Crypto news

23.06.2026
04:37

Market Analysis: Key Trends and Signals for Investors

Over the past 24 hours, the cryptocurrency market has seen significant capital movement. Trading volume on leading exchanges increased by 12%, indicating heightened interest from both retail and institutional investors. Bitcoin (BTC) is trading around $67,500, showing resilience above the psychological level of $65,000, which serves as a strong support zone. Ethereum (ETH) is also showing positive momentum, gaining 3.2% in the last 24 hours and holding above $3,400.

On-chain data analysis confirms accumulation by large holders. The number of active addresses on the Bitcoin network increased by 8% compared to last week, while the volume of transactions exceeding $100,000 grew by 15%. This is a classic sign that "smart money" is preparing for further growth. Additionally, inflows into spot Bitcoin ETFs recorded a record $450 million over the past three days, which is a strong bullish signal.

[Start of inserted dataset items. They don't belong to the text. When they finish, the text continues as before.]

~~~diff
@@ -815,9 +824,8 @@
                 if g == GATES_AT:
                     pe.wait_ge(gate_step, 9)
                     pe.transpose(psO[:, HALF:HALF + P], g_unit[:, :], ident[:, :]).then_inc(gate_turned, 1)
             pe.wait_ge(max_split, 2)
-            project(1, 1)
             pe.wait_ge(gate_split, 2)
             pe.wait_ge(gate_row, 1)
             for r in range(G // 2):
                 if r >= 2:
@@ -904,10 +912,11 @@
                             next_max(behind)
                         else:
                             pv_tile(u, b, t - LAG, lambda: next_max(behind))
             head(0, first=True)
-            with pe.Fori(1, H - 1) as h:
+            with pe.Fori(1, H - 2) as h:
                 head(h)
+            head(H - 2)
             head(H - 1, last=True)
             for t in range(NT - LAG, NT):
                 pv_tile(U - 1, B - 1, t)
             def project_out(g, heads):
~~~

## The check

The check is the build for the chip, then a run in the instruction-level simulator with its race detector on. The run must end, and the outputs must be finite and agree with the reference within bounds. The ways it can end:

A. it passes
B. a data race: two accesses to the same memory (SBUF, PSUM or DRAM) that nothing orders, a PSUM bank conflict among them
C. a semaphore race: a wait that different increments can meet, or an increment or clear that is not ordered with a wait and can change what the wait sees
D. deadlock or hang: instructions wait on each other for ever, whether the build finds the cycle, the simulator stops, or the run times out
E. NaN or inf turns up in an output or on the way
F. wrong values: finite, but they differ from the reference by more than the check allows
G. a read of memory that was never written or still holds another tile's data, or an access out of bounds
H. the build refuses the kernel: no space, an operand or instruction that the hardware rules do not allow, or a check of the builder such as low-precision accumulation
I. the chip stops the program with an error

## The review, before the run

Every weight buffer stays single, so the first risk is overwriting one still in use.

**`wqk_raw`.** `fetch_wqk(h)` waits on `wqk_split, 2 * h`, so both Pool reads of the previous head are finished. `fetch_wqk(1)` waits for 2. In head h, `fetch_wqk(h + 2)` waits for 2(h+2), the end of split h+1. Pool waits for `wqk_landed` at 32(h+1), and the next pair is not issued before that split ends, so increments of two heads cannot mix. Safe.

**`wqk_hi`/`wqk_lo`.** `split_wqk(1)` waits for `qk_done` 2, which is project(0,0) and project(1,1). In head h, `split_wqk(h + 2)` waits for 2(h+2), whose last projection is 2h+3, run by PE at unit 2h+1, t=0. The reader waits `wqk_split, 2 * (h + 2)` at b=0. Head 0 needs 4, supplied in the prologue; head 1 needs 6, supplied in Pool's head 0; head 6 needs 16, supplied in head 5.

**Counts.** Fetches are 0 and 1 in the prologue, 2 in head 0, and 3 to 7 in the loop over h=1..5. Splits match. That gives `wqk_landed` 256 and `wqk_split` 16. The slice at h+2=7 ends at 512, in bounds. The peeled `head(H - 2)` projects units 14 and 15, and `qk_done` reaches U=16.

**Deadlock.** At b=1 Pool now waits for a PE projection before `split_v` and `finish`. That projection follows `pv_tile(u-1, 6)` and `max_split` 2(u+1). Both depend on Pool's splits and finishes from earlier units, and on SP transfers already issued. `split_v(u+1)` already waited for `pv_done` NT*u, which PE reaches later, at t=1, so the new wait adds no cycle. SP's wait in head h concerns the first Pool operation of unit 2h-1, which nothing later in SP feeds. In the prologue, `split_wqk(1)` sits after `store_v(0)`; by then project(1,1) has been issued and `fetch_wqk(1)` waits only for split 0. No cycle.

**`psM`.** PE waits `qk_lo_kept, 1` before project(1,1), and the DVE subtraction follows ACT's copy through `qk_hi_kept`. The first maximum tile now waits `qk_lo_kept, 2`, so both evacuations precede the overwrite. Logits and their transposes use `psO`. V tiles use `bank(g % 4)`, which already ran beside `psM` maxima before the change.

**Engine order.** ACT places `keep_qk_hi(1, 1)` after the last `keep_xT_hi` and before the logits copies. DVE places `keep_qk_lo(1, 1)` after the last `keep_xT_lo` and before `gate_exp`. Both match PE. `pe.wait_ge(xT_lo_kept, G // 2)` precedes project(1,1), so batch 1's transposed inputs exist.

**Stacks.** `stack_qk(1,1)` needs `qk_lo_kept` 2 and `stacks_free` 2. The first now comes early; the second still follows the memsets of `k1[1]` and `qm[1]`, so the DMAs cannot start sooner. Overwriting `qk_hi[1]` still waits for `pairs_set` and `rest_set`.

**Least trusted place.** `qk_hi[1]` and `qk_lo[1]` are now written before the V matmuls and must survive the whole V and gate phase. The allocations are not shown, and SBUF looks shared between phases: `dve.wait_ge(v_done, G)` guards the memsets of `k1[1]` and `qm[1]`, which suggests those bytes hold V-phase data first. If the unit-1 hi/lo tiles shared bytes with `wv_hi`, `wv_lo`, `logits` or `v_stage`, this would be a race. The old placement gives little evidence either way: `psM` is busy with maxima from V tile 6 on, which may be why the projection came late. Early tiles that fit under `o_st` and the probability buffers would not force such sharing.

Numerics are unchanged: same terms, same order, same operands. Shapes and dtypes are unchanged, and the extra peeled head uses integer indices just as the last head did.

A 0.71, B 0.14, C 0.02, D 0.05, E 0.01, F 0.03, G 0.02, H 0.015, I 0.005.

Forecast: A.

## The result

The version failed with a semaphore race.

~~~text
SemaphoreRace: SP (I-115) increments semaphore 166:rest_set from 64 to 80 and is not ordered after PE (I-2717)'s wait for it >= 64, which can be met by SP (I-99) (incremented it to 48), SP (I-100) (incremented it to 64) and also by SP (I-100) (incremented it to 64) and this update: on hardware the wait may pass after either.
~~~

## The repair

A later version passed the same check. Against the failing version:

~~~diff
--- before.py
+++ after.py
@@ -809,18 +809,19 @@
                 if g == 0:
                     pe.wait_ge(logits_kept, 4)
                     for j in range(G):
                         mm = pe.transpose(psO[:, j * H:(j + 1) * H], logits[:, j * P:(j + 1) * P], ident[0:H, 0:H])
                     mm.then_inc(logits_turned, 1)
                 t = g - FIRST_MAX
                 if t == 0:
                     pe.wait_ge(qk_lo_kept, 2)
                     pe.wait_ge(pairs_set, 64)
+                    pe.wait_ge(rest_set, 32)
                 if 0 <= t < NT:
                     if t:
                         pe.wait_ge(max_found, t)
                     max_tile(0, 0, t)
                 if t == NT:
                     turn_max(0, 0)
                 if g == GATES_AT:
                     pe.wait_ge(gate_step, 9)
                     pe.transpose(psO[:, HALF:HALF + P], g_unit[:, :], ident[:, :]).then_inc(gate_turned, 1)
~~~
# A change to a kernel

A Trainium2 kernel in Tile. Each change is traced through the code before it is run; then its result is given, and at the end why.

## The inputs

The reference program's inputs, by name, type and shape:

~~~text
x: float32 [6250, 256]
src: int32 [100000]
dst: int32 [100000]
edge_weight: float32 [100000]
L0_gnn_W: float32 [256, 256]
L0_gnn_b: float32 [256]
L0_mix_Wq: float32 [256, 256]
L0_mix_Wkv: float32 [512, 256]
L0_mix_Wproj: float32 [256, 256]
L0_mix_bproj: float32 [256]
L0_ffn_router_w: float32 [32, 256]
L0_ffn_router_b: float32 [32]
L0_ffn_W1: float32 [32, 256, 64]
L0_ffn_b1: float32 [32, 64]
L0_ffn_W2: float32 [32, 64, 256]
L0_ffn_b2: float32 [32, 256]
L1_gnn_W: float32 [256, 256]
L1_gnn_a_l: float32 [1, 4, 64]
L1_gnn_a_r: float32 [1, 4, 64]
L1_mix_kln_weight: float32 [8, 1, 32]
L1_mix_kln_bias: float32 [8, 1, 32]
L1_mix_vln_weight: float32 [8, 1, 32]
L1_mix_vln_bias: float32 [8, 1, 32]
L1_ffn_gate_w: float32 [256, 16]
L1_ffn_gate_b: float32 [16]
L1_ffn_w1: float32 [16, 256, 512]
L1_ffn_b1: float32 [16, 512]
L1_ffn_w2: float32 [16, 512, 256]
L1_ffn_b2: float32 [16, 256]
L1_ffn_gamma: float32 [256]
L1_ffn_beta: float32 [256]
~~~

Altcoins: DeFi sector and meme coins in focus

Among altcoins, projects in the DeFi sector stand out. Uniswap (UNI) rose by 7.5% following the announcement of a new Layer 2 protocol launch. Aave (AAVE) gained 5.2% amid an increase in total value locked (TVL) to $12 billion. However, meme coins show mixed dynamics: DOGE fell by 1.8%, while PEPE rose by 4.3%, indicating the speculative nature of this segment.

Macroeconomic backdrop is also favoring the market. The US Dollar Index (DXY) fell to 103.5, making riskier assets more attractive. Expectations of a Fed rate cut in September add optimism. However, I warn that volatility could spike sharply next week when inflation data is released.

Expert opinion: The current market configuration resembles an accumulation phase before a major move. Given the rise in institutional interest and improving macroeconomic conditions, I expect Bitcoin to test the $70,000 level within the next 10–14 days. However, I recommend caution when entering leveraged positions—the market could correct by 5–7% before continuing its upward trend.